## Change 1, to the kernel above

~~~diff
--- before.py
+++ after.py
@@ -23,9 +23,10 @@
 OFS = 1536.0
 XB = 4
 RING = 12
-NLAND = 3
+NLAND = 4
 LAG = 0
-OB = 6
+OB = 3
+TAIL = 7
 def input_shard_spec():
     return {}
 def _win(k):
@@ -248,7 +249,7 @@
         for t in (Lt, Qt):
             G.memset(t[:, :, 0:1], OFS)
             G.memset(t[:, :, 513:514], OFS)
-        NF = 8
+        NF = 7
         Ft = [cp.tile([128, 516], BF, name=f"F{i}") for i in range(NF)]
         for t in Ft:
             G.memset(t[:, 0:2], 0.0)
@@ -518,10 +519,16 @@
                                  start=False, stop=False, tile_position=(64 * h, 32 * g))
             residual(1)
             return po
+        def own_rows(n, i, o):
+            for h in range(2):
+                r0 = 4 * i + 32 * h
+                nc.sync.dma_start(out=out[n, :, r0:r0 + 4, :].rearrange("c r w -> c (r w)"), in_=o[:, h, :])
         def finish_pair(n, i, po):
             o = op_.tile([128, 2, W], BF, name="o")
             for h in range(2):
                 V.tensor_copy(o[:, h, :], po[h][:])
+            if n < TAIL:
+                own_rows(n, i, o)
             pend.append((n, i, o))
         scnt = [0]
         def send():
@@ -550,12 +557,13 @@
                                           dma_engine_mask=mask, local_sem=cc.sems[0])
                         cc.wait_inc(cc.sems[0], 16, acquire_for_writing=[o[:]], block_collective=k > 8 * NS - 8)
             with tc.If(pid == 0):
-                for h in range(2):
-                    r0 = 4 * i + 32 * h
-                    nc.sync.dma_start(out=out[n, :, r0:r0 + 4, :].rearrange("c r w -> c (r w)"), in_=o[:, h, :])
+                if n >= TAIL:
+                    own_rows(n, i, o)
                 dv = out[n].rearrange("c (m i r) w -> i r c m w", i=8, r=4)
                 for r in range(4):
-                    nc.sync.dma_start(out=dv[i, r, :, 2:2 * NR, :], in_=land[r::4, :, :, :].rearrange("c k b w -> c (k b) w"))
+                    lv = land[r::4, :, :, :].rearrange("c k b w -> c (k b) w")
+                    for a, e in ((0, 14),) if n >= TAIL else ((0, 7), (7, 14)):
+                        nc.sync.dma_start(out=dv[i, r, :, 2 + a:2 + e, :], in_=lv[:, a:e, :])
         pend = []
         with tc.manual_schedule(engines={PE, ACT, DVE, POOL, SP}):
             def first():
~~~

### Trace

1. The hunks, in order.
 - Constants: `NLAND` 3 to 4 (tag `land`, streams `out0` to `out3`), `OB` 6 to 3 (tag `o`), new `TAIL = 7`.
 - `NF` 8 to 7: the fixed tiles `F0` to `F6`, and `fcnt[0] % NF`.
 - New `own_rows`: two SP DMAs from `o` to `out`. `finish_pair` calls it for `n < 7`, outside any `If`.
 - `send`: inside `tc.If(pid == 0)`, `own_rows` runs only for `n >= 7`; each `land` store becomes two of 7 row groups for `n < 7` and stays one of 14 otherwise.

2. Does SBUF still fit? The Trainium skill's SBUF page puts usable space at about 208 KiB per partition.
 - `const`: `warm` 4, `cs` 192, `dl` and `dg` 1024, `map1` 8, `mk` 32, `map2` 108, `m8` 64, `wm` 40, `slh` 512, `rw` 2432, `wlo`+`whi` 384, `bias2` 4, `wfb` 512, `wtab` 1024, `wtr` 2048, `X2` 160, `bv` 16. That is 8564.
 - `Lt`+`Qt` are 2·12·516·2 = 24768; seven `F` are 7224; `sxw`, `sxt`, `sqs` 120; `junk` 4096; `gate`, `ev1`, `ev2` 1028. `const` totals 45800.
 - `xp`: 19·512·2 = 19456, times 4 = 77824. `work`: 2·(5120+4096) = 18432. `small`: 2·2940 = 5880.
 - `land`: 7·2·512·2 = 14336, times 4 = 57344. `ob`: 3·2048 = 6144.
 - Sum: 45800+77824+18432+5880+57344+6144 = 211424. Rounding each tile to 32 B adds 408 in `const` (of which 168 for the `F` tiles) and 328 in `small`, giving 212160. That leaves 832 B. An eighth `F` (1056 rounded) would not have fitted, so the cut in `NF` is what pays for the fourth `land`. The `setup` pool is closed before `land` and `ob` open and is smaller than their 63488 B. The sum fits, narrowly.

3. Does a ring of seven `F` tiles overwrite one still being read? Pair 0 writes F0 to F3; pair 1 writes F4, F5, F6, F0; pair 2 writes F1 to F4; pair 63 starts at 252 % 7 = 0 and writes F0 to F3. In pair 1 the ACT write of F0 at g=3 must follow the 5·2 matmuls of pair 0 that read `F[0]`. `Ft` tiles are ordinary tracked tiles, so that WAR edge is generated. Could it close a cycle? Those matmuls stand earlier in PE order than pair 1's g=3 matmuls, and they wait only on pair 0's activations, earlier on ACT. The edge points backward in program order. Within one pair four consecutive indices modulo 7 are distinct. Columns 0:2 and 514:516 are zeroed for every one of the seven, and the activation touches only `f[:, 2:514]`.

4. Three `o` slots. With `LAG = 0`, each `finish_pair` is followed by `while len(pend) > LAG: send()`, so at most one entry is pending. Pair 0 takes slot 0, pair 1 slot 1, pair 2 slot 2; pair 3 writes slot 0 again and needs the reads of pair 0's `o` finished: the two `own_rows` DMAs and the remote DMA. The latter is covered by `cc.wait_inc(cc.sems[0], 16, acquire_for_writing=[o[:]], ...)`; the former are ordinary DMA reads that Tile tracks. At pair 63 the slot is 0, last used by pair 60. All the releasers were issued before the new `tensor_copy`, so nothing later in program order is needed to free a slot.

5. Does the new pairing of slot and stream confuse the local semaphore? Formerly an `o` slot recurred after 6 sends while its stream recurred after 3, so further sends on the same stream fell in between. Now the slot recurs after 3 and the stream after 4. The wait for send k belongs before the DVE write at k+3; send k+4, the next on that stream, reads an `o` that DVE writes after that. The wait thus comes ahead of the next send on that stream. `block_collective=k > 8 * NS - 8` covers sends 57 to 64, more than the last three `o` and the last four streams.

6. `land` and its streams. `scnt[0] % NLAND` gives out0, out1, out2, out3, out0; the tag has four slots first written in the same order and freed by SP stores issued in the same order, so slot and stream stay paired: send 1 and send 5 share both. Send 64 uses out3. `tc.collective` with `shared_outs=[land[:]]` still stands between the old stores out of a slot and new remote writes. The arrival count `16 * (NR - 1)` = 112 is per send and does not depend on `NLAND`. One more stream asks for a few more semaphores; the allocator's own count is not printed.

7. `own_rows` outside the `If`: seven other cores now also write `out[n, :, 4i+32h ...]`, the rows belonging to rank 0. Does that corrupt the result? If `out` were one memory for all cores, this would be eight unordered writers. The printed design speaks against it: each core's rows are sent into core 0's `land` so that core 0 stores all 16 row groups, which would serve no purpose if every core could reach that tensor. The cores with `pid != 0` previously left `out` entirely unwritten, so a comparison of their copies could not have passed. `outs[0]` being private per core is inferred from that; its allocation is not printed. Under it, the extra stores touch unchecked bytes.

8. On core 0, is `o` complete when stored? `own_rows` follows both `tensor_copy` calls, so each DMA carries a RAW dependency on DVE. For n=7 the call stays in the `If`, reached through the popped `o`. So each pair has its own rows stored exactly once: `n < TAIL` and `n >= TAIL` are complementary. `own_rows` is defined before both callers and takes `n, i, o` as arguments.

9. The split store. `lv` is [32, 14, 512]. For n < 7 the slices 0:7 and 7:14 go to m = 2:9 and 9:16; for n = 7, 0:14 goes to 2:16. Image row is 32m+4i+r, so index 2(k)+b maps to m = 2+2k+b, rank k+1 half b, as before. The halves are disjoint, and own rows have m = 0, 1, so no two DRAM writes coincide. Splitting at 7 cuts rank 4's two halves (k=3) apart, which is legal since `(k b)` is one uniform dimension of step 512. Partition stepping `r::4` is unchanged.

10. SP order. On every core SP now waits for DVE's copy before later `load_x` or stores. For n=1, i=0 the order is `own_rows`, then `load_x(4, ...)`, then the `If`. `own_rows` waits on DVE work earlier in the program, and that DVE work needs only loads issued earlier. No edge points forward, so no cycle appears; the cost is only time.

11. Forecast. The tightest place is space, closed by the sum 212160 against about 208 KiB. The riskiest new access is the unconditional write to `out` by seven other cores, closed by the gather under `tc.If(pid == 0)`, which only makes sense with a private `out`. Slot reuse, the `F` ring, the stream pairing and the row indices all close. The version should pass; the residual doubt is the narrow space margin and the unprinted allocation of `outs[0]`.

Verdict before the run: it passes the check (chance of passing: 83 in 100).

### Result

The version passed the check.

■ **Exercise**
What is asked for is an exact copy of the lines above from the one containing "-550,12 +557,13 @@" through the one containing "nc.sync.dma_start(out=dv[i, r, :, 2:2", and only those.

■ **Output for this task**
@@ -550,12 +557,13 @@
                                           dma_engine_mask=mask, local_sem=cc.sems[0])
                         cc.wait_inc(cc.sems[0], 16, acquire_for_writing=[o[:]], block_collective=k > 8 * NS - 8)
             with tc.If(pid == 0):
-                for h in range(2):
-                    r0 = 4 * i + 32 * h
-                    nc.sync.dma_start(out=out[n, :, r0:r0 + 4, :].rearrange("c r w -> c (r w)"), in_=o[:, h, :])
+                if n >= TAIL:
+                    own_rows(n, i, o)
                 dv = out[n].rearrange("c (m i r) w -> i r c m w", i=8, r=4)
                 for r in range(4):
-                    nc.sync.dma_start(out=dv[i, r, :, 2:2 * NR, :], in_=land[r::4, :, :, :].rearrange("c k b w -> c (k b) w"))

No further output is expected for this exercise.